### [GOAL OF THE EXERCISE]
Count every line that includes the string "math" in the entries that follow. Nothing besides the number is needed.

### [SOURCE RECORDS]
================

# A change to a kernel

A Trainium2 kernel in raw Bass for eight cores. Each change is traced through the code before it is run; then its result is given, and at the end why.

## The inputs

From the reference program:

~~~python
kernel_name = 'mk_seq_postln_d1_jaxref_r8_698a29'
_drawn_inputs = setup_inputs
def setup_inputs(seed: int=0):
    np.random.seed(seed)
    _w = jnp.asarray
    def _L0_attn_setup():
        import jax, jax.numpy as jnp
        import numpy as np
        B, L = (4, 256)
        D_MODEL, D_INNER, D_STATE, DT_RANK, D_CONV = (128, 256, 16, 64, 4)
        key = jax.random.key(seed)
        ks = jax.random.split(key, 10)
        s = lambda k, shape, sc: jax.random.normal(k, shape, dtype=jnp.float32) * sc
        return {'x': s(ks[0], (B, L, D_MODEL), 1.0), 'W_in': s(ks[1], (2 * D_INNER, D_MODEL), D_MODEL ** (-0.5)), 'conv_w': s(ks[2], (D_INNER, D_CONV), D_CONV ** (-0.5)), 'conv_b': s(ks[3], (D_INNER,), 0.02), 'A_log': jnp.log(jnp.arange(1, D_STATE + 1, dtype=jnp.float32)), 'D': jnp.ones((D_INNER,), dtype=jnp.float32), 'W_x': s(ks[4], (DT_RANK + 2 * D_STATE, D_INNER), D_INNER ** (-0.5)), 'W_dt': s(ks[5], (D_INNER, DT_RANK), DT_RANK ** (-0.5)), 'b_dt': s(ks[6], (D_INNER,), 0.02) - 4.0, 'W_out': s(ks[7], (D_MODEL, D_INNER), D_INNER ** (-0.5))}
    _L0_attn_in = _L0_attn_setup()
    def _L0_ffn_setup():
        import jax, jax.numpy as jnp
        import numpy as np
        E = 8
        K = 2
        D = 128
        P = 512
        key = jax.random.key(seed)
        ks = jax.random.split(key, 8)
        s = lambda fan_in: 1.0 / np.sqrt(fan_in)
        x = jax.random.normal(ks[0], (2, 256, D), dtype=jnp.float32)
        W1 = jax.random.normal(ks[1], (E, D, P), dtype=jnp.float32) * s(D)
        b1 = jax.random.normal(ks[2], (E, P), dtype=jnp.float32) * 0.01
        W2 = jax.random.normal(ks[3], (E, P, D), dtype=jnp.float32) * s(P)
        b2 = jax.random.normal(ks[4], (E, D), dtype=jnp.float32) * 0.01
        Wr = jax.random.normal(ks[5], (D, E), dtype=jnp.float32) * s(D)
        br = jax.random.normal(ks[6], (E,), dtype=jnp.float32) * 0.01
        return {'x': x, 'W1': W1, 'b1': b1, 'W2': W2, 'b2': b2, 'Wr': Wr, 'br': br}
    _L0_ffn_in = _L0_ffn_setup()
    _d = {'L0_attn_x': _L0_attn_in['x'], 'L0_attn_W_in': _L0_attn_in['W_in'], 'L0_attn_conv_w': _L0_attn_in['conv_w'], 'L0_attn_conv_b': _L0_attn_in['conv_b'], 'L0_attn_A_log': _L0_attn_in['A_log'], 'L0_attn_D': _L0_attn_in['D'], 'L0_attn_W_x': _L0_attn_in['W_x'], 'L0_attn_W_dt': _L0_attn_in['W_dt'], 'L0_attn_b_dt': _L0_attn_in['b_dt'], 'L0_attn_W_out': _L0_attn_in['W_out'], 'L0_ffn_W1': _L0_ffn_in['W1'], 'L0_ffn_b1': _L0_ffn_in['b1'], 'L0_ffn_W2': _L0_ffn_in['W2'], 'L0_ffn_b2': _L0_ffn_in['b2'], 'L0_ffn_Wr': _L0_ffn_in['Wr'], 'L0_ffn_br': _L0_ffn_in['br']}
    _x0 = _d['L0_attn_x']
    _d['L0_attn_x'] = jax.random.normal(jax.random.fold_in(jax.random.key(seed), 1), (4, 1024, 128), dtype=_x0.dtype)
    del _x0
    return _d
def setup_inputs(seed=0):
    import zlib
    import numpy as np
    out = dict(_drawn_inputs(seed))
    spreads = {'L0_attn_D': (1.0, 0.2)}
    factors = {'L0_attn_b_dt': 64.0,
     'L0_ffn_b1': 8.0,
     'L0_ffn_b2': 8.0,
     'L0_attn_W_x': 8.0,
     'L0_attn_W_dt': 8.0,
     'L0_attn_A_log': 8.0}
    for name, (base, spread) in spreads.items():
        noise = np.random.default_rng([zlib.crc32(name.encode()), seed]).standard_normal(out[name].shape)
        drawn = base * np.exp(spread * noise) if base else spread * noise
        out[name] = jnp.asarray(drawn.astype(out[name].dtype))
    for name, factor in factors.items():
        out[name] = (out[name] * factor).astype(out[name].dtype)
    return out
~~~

================

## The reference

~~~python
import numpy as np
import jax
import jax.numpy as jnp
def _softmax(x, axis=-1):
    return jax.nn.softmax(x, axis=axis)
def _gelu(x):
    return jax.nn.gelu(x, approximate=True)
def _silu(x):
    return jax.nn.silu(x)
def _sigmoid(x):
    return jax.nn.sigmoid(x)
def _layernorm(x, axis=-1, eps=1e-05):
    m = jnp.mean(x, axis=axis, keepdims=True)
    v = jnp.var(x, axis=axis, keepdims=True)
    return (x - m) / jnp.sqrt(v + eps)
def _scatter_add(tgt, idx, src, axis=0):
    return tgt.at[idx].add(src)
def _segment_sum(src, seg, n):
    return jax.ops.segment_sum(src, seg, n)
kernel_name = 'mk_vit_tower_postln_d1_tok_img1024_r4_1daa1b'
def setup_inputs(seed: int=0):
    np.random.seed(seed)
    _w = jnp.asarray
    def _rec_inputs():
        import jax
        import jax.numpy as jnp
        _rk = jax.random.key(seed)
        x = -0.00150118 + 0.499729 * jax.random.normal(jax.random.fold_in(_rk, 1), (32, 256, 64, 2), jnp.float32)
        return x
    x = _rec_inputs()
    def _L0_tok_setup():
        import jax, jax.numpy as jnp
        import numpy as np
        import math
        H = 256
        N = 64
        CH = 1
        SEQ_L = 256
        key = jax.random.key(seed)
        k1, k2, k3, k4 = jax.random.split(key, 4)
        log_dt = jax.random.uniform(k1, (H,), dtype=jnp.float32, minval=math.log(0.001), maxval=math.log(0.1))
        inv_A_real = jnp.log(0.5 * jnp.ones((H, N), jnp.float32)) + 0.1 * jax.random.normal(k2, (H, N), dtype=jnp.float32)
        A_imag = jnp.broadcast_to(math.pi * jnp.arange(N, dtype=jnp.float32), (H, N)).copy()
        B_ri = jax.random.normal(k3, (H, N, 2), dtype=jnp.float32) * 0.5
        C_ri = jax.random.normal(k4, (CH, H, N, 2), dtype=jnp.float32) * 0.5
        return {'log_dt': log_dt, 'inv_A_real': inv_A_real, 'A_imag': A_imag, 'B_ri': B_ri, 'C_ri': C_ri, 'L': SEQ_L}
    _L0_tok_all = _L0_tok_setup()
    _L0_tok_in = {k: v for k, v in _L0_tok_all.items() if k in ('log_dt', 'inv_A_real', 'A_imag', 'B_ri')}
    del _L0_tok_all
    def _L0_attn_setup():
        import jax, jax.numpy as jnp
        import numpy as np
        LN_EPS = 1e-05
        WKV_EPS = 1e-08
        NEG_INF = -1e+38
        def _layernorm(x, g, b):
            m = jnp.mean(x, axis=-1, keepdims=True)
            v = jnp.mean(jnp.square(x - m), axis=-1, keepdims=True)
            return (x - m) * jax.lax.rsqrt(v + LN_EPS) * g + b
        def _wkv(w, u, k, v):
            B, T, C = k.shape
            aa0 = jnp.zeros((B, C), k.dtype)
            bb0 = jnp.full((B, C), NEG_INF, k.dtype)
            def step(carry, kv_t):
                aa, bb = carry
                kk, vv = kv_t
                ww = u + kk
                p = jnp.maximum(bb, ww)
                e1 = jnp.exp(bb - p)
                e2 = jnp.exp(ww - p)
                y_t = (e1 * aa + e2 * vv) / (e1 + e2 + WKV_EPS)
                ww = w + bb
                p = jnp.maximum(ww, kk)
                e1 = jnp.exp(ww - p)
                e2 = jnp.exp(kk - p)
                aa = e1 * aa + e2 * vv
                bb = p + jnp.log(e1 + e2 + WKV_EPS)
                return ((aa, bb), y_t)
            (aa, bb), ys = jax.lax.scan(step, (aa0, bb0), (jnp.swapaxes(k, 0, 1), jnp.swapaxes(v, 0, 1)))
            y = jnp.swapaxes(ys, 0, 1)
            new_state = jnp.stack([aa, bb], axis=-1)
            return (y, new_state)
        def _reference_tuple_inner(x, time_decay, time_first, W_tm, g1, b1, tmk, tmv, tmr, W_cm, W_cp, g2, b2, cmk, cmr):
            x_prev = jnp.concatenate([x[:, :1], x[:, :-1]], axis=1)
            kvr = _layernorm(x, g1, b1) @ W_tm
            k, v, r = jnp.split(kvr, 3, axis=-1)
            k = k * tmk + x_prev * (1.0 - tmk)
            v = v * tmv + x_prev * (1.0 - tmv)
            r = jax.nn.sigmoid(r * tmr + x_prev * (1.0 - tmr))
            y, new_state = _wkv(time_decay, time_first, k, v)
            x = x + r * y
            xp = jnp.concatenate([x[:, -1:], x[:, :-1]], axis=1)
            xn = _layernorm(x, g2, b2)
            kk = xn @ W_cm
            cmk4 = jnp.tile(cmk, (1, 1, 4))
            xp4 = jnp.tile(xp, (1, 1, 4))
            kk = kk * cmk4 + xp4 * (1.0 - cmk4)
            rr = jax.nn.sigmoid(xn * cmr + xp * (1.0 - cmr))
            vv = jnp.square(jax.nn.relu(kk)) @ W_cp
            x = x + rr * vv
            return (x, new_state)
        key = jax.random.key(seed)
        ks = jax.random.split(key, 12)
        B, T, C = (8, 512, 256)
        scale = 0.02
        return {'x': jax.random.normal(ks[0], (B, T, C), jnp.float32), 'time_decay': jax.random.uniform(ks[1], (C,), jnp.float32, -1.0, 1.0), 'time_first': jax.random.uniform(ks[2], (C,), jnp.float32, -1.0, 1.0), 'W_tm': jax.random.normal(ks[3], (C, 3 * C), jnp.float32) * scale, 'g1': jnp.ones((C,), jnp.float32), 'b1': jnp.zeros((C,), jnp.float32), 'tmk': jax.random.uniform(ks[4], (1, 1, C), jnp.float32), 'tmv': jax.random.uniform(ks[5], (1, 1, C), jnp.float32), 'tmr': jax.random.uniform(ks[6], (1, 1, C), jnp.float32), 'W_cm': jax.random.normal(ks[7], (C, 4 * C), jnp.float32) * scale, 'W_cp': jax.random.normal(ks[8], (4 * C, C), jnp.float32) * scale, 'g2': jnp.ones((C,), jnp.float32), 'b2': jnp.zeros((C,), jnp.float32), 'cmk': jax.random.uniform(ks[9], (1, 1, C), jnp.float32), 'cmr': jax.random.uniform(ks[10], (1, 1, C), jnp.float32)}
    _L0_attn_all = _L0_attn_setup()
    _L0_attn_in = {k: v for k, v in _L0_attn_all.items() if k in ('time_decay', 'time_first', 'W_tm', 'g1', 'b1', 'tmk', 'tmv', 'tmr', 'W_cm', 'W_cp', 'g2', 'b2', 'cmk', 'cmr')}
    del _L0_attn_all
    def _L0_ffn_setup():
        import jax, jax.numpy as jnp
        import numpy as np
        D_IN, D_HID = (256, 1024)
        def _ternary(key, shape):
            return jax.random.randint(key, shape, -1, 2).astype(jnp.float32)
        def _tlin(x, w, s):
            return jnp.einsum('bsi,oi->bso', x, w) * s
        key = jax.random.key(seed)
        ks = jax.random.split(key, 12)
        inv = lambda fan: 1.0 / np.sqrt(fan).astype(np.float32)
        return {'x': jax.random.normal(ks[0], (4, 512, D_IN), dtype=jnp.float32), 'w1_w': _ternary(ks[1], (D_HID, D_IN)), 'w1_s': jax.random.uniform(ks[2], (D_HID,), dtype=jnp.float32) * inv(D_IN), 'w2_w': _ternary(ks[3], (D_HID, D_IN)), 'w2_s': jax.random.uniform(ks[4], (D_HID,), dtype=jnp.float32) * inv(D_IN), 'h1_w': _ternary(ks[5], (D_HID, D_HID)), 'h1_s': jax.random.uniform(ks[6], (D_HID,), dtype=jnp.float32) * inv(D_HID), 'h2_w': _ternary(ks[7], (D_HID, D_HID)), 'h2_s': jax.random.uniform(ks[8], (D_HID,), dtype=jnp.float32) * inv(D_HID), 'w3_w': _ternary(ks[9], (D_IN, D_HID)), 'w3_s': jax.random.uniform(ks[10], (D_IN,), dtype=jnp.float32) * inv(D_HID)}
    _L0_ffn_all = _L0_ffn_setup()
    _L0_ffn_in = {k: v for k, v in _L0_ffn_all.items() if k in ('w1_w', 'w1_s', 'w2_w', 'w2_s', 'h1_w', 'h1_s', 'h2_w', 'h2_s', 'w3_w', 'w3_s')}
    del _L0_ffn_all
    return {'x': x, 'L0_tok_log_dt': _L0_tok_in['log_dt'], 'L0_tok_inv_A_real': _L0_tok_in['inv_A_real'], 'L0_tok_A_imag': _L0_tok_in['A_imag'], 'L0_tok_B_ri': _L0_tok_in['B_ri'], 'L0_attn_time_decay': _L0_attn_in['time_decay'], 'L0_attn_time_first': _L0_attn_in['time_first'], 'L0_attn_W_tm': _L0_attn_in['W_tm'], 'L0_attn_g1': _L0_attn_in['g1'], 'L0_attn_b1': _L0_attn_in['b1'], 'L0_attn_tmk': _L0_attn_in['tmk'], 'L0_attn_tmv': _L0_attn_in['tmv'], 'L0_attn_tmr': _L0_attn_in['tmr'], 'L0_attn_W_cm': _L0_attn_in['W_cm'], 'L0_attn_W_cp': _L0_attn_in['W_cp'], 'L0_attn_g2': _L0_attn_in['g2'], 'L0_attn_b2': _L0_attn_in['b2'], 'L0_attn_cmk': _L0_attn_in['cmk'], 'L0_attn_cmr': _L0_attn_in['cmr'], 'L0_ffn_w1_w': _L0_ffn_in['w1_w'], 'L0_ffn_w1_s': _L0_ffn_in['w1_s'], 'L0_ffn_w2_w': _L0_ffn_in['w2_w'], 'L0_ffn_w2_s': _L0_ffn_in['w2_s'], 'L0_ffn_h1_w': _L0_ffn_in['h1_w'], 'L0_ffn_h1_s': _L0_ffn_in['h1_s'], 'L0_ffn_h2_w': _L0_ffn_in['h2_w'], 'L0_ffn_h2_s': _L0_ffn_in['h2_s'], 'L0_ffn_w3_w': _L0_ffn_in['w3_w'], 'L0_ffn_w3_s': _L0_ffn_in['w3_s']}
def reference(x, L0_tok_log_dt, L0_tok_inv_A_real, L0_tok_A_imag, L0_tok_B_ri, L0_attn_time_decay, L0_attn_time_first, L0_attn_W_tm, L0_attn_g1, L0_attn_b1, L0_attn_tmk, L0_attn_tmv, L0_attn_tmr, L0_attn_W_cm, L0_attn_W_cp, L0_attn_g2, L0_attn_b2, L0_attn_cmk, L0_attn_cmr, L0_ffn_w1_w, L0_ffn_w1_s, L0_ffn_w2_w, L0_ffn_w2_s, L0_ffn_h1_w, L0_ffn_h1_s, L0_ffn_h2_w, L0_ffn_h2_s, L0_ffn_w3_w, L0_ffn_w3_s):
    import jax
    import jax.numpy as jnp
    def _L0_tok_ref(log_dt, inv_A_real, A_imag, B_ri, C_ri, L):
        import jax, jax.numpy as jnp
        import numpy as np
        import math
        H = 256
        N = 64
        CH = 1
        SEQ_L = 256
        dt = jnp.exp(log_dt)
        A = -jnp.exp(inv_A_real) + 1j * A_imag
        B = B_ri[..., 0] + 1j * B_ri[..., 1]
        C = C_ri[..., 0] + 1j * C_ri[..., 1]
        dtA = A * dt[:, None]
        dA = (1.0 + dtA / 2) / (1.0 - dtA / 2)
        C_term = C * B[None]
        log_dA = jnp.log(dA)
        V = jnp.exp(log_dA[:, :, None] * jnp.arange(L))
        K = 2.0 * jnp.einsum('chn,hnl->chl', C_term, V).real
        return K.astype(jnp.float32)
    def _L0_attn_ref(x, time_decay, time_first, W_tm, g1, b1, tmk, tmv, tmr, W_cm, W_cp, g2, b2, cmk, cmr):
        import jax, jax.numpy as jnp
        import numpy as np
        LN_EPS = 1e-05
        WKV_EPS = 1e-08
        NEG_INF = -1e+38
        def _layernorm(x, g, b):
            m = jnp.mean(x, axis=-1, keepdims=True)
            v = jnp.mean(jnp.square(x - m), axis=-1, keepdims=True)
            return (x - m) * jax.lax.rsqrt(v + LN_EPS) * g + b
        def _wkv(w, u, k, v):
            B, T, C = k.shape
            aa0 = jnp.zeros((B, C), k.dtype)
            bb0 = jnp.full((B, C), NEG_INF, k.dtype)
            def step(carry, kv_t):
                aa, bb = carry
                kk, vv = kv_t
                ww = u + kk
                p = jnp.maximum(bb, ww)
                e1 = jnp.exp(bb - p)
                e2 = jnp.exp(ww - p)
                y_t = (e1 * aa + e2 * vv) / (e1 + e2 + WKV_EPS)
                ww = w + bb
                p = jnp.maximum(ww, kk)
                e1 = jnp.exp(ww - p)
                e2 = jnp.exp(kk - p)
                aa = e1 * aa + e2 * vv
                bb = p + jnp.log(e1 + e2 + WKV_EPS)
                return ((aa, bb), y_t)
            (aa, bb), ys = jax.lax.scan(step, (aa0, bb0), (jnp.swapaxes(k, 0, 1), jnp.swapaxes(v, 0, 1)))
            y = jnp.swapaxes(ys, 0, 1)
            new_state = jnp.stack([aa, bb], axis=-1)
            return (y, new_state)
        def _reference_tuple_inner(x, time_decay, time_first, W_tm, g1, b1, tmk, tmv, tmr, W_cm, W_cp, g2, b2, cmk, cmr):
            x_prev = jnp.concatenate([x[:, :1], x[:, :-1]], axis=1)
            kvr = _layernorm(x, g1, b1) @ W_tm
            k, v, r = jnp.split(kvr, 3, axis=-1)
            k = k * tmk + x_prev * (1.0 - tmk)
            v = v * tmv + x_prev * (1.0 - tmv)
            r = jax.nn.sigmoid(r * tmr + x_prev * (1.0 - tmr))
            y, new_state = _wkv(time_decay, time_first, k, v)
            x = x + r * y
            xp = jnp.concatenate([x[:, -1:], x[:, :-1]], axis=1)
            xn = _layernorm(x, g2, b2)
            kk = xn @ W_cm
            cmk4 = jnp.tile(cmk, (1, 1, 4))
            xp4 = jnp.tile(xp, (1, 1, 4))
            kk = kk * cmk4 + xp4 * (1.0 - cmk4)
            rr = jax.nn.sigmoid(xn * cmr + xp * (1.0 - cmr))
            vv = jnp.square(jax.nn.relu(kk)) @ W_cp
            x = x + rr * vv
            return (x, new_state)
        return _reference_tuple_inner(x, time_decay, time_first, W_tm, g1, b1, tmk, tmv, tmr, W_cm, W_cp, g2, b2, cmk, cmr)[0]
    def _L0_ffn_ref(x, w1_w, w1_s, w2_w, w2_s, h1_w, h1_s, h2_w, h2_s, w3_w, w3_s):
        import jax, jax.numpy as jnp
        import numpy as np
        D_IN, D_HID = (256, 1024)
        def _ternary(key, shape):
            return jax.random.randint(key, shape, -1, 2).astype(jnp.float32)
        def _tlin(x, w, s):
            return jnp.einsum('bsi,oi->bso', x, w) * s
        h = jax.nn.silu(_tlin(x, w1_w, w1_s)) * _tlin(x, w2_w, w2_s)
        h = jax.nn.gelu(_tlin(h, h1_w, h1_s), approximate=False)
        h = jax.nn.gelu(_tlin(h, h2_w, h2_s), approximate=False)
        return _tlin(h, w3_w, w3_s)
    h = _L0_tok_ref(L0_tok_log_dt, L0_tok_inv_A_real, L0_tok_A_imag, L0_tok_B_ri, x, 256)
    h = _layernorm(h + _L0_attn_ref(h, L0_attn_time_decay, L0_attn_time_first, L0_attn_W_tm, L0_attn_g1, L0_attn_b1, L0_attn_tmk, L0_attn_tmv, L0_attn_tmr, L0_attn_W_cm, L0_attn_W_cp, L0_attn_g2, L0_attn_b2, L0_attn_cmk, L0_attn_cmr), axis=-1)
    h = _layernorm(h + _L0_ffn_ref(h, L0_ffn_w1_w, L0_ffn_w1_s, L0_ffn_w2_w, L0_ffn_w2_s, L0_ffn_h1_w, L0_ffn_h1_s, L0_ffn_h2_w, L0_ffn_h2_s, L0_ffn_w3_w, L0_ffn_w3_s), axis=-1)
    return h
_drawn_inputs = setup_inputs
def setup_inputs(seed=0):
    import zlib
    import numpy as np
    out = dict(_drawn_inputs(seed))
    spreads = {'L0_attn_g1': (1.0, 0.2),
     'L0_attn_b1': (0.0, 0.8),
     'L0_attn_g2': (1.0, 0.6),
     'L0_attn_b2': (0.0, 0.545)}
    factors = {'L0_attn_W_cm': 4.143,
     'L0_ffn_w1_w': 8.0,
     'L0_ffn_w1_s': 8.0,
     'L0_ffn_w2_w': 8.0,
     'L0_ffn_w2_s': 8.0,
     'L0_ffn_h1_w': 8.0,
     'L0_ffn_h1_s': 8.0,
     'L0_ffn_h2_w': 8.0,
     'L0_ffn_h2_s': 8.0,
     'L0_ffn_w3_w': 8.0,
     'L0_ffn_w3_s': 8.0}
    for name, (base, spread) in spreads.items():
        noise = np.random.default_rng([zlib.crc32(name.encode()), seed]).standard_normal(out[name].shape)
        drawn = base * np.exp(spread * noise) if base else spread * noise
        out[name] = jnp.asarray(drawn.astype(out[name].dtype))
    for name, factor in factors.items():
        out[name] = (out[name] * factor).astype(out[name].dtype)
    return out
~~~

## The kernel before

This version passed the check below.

================

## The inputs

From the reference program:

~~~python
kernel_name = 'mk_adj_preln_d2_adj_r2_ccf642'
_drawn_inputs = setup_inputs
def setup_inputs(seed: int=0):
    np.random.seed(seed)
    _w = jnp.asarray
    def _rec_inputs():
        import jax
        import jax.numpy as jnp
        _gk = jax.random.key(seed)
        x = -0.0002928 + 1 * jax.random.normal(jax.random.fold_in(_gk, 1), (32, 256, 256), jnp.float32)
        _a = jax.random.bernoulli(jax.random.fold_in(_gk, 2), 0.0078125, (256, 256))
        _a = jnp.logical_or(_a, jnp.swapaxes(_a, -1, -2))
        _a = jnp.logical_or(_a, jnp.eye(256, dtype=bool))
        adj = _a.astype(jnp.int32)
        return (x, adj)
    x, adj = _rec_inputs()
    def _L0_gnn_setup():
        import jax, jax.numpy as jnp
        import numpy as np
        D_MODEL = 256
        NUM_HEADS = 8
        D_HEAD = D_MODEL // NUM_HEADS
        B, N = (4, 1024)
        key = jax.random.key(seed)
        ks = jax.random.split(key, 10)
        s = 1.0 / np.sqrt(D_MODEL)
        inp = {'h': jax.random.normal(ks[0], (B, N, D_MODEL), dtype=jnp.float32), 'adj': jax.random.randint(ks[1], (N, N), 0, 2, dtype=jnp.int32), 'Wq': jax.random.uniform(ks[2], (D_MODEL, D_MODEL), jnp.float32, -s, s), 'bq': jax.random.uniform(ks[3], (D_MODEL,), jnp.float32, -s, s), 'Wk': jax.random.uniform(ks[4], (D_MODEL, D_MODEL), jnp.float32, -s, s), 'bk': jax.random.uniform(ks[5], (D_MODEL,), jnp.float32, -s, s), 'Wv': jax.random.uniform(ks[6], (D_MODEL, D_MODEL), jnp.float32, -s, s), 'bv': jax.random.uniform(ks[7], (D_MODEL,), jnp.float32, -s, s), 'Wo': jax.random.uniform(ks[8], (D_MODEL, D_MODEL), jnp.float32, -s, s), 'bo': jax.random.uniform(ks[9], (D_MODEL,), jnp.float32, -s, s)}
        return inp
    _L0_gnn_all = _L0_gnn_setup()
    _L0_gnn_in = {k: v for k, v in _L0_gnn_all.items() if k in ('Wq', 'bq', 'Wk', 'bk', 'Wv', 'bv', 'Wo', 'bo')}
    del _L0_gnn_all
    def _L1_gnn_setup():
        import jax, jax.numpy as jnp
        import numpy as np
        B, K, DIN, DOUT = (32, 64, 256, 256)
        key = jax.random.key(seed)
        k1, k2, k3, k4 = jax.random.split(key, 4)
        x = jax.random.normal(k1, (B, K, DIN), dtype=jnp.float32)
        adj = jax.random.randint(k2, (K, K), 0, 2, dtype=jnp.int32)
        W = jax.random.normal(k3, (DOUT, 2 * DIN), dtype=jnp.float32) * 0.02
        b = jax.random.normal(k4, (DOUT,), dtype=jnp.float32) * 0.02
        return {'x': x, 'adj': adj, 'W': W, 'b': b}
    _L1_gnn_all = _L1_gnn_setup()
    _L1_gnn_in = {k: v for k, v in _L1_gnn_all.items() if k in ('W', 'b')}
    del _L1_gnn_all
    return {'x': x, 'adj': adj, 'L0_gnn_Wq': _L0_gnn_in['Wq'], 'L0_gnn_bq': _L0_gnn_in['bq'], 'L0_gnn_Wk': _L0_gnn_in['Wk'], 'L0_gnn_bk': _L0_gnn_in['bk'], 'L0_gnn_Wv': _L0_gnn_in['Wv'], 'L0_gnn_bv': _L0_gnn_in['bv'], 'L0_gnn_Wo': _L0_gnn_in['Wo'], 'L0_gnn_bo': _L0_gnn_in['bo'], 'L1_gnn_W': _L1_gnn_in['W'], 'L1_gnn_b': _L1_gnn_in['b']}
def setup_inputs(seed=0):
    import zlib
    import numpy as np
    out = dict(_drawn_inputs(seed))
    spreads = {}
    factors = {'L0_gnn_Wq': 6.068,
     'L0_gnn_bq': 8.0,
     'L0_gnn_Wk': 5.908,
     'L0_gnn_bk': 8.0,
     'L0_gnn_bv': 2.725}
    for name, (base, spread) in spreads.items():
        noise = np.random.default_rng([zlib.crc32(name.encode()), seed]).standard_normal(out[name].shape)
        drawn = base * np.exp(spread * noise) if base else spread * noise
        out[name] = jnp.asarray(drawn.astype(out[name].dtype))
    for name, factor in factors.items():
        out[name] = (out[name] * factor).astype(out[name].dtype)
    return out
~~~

================

### [YOUR RESPONSE]
4